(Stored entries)
═══

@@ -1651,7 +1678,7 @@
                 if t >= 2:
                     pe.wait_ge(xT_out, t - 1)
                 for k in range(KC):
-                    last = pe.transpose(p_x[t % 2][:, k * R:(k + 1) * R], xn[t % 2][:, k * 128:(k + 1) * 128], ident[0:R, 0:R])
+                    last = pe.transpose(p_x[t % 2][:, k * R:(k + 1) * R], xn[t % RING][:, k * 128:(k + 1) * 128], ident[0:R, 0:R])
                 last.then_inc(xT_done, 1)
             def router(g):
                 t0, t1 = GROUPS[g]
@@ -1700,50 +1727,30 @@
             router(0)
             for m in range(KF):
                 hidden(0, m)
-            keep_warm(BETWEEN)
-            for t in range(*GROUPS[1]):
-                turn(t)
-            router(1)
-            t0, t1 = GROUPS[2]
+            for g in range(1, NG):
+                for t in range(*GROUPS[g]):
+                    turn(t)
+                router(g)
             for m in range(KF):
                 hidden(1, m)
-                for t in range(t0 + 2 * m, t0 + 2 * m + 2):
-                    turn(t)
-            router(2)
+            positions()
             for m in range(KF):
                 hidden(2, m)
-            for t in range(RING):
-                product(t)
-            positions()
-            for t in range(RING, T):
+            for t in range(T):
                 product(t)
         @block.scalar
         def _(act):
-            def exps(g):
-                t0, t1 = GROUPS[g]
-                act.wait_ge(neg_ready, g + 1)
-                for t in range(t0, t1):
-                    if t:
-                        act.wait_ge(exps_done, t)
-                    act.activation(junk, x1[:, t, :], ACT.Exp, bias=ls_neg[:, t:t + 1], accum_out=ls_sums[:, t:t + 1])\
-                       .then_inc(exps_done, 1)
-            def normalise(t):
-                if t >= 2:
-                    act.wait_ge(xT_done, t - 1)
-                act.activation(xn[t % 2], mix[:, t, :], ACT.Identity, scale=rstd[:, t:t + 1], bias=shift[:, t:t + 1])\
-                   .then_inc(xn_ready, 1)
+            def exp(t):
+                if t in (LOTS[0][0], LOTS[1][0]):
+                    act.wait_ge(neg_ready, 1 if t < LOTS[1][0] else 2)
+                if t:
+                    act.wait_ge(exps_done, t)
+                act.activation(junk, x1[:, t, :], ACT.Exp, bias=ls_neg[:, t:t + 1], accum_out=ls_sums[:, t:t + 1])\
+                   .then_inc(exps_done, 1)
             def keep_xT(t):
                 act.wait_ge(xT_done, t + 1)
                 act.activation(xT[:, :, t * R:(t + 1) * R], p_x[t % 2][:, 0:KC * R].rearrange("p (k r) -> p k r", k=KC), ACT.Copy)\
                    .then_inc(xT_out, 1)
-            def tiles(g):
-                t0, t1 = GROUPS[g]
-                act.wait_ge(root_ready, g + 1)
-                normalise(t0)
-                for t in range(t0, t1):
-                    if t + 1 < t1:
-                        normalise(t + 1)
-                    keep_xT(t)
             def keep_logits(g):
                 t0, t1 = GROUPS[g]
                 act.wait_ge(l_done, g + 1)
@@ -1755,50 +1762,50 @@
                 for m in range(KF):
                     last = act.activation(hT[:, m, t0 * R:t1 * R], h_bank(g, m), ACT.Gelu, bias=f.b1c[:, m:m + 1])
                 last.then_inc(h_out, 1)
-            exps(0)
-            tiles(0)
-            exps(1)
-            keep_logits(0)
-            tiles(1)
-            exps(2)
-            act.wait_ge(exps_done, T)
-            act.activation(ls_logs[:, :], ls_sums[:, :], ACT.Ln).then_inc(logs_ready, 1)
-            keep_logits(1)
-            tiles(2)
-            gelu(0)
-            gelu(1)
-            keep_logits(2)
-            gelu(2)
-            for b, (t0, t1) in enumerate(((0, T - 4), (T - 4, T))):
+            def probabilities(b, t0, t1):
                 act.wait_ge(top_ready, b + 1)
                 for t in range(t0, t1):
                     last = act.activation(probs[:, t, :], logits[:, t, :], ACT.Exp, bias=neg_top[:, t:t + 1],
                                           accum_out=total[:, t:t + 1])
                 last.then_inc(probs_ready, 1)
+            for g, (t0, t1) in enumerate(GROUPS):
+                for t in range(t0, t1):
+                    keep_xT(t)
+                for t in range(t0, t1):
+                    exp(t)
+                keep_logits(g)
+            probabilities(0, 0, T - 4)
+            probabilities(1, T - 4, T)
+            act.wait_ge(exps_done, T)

═══

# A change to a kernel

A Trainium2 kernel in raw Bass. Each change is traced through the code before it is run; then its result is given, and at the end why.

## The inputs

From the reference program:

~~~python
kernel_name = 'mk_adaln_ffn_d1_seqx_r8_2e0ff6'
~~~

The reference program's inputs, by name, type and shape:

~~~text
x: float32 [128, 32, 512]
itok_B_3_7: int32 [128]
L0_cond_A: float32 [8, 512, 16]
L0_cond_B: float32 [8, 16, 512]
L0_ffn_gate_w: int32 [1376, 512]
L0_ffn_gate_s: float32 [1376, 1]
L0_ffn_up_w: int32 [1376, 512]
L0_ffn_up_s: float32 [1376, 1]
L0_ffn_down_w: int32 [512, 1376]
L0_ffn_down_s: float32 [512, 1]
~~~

═══

DIRECTIONS FOR THIS TASK
Looking at the data above, write out exactly the lines that start at the one containing "-1651,7 +1678,7 @@" and end at the one containing "-1700,50 +1727,30 @@"; include both and nothing beyond.

WRITTEN SOLUTION
@@ -1651,7 +1678,7 @@
                 if t >= 2:
                     pe.wait_ge(xT_out, t - 1)
                 for k in range(KC):
-                    last = pe.transpose(p_x[t % 2][:, k * R:(k + 1) * R], xn[t % 2][:, k * 128:(k + 1) * 128], ident[0:R, 0:R])
+                    last = pe.transpose(p_x[t % 2][:, k * R:(k + 1) * R], xn[t % RING][:, k * 128:(k + 1) * 128], ident[0:R, 0:R])
                 last.then_inc(xT_done, 1)
             def router(g):
                 t0, t1 = GROUPS[g]
@@ -1700,50 +1727,30 @@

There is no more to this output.